Kling, R., Spector, L., and McKim, G. (2002). Locally controlled scholarly publishing via the Internet: The guild model. The Journal of Electronic Publishing, 8(1). Available from http://www.press.umich.edu/jep/08-01/kling.html

CategoryAcademia


Collaborative AcademicPeerReview may become a conservative OralCulture?

From http://www.forbes.com/best/2004/1213/bow001.html

Had Galileo chimed into a sixteenth century wiki, for example, he might have had trouble convincing a collection of skeptical administrators and anonymous editors that the Earth was, in fact, round. His repeated protestations could have been taken as vandalism. His IP address might have been banned. Will publicly accessible wikis like Wikipedia become the source for a more accurate description of events or things, or will they merely reinforce popular beliefs?
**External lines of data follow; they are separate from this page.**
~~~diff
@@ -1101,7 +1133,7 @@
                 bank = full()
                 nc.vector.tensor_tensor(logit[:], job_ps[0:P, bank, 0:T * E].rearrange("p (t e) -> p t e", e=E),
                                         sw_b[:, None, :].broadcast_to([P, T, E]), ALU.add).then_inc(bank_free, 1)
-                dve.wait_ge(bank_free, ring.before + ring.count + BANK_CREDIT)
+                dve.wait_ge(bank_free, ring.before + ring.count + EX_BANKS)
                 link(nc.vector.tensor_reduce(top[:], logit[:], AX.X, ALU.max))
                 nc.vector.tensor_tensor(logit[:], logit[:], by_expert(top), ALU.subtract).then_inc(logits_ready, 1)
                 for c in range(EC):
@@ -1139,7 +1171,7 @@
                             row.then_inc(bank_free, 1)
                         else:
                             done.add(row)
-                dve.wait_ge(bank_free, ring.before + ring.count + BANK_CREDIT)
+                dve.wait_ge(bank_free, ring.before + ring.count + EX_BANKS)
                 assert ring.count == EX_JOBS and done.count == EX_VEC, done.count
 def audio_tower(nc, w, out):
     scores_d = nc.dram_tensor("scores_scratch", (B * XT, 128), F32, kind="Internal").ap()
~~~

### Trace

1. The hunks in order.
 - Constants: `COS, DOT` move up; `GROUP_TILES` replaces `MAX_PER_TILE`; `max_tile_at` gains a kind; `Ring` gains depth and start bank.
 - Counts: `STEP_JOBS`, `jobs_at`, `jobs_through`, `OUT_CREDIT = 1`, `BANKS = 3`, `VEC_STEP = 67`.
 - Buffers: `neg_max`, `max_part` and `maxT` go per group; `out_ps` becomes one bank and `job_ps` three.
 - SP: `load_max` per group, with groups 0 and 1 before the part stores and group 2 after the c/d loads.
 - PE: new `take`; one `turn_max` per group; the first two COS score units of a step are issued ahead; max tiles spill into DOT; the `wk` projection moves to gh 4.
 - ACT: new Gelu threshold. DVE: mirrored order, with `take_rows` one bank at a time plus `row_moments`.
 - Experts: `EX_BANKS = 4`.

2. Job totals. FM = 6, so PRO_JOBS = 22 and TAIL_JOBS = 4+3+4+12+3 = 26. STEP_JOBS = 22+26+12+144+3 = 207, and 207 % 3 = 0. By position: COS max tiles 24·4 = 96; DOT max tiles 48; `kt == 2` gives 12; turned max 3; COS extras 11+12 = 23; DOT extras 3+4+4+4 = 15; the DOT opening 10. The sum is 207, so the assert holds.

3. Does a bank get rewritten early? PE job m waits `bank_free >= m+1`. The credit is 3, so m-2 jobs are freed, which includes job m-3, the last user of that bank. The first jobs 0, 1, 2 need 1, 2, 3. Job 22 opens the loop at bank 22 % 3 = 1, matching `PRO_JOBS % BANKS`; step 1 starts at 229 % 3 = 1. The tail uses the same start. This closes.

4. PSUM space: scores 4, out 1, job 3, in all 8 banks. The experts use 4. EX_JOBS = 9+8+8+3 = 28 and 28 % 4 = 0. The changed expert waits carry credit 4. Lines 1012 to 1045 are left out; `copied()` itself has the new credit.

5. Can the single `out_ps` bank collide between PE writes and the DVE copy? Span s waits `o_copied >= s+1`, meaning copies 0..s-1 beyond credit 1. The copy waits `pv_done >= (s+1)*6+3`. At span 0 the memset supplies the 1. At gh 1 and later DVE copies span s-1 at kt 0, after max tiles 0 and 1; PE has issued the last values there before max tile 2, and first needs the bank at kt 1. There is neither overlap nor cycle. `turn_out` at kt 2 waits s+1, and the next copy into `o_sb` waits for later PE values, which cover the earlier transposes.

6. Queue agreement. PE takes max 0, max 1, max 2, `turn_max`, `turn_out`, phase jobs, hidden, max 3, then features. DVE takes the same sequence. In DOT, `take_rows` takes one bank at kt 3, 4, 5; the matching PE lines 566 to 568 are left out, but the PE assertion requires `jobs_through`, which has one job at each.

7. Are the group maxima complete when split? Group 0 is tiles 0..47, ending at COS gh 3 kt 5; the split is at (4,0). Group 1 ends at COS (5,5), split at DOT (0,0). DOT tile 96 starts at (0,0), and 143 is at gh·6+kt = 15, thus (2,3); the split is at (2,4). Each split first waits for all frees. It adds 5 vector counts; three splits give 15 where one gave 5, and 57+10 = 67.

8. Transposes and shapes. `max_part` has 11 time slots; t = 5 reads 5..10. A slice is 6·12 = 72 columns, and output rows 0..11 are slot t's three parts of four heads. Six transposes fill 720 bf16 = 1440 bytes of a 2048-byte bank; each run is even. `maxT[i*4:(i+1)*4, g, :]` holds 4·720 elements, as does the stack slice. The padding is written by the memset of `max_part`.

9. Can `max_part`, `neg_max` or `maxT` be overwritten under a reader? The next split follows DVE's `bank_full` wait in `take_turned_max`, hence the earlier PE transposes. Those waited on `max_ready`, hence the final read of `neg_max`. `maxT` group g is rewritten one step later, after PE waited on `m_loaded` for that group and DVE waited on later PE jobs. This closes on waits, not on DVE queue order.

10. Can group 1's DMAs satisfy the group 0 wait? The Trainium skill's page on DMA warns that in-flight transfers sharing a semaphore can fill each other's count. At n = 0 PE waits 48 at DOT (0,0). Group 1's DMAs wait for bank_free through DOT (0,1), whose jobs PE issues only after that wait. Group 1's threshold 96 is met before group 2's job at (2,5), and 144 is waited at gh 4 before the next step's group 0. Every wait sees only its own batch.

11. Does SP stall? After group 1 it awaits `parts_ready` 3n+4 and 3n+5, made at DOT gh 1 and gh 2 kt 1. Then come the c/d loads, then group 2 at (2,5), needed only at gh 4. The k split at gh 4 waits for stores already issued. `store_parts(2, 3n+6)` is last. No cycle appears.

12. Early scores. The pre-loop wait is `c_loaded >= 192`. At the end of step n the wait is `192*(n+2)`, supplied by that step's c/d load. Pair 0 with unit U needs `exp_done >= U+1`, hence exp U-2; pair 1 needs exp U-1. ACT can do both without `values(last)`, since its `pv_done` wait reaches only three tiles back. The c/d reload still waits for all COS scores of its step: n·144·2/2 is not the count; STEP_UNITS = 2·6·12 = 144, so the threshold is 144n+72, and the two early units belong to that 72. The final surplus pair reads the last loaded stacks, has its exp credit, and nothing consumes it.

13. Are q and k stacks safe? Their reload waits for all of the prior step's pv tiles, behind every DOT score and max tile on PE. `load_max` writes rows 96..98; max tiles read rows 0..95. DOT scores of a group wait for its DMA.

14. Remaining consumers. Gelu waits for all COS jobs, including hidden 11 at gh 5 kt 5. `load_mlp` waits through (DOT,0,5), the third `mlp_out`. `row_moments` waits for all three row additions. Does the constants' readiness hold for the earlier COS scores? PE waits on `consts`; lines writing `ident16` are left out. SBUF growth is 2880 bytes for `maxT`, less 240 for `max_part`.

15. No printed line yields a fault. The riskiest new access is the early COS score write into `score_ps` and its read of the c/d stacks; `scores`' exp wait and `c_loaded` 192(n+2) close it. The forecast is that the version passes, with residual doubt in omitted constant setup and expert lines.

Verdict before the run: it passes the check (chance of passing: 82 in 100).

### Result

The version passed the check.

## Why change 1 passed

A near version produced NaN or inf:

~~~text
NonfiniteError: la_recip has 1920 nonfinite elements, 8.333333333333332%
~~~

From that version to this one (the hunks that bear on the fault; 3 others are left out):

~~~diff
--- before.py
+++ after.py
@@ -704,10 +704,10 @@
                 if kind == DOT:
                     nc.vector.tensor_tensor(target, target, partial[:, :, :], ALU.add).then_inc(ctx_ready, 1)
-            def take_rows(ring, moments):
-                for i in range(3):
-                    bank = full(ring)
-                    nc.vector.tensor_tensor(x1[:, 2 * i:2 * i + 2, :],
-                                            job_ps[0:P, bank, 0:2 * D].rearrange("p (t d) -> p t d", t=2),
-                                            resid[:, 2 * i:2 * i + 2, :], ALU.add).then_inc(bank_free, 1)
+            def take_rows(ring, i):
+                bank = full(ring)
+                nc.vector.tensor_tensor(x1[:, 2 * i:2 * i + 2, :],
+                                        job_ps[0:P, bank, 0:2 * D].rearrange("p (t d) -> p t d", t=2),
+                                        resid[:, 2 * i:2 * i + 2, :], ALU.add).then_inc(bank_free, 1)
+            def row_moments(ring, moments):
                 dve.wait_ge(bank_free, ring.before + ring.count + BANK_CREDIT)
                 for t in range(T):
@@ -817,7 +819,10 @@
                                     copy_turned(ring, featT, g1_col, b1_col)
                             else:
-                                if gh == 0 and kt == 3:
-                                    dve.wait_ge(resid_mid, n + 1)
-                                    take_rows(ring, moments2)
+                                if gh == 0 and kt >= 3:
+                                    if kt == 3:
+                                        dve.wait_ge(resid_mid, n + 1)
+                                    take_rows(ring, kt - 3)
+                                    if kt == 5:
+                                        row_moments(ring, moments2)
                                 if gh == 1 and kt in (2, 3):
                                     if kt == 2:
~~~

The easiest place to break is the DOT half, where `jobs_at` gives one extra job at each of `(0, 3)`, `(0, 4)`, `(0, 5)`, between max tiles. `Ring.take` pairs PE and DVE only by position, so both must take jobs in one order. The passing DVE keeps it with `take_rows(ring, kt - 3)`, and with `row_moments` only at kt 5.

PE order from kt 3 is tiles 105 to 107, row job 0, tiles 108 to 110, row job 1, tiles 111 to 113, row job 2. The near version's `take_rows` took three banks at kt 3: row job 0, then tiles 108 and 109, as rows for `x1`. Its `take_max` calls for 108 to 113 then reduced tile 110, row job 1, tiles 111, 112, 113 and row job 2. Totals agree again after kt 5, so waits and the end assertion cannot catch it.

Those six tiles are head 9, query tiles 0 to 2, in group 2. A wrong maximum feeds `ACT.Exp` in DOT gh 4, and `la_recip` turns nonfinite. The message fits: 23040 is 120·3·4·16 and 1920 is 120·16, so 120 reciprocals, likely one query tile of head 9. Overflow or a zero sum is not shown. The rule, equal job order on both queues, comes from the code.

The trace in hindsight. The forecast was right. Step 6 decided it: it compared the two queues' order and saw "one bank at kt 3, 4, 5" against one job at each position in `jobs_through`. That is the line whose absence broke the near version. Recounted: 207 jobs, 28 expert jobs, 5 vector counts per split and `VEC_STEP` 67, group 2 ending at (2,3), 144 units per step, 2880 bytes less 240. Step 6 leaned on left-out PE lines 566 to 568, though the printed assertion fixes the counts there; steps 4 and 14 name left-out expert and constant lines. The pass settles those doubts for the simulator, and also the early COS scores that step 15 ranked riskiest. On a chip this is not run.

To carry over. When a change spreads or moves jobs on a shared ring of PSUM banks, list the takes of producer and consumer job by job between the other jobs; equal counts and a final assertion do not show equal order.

That would have depended on the culture of the wiki. He wouldn't have succeded at WikiPedia, but he would have had no problem to place it at MeatballWiki (apart from being OT) as an alternative theory.

This also might be a case where wikis and weblogs are an essential complement to each other. Wikis are, by definition, group / consensus texts. But blogs can be wholly individualistic. They can create what SebPaquet calls PersonalEchoChambers? http://radio.weblogs.com/0110772/2004/06/04.html#a1596 to sustain your confidence when no-one else believes in you. -- PhilJones

I don't think that this is the main difference between wikis and blogs. There are purely individualistic wikis that are similar in their PersonalEchoChambers? effects. OmWiki? comes to my mind. -- HelmutLeitner

I don't think there was any medium that would have saved Gallileo from the Church save obscurity. His crime was that he published in the vulgar so his writing would be understandable by laymen. So, I think the argument in the quotation is irrelevant, but the question it raises is interesting. If OralCultures are conservative, what are ManuscriptCultures? -- SunirShah

By ManuscriptCultures? you mean hand-written? Probably less conservative than oral, but more so than print. Compare Catholic Church and Protestantism.

Some other comparisons : http://www.nooranch.com/synaesmedia/wiki/wiki.cgi?MediaAndMaterials, http://www.nooranch.com/synaesmedia/wiki/wiki.cgi?PrintingAndUniformity, http://www.nooranch.com/synaesmedia/wiki/wiki.cgi?MediaInConflict

-- PhilJones


TechnologySolutions

The proposed AutonomiWiki would enable guilds to have the option of controlled publishing. It is supposed to protect autonomy, and may be appropriate if the guilds are collectively controlled by their members.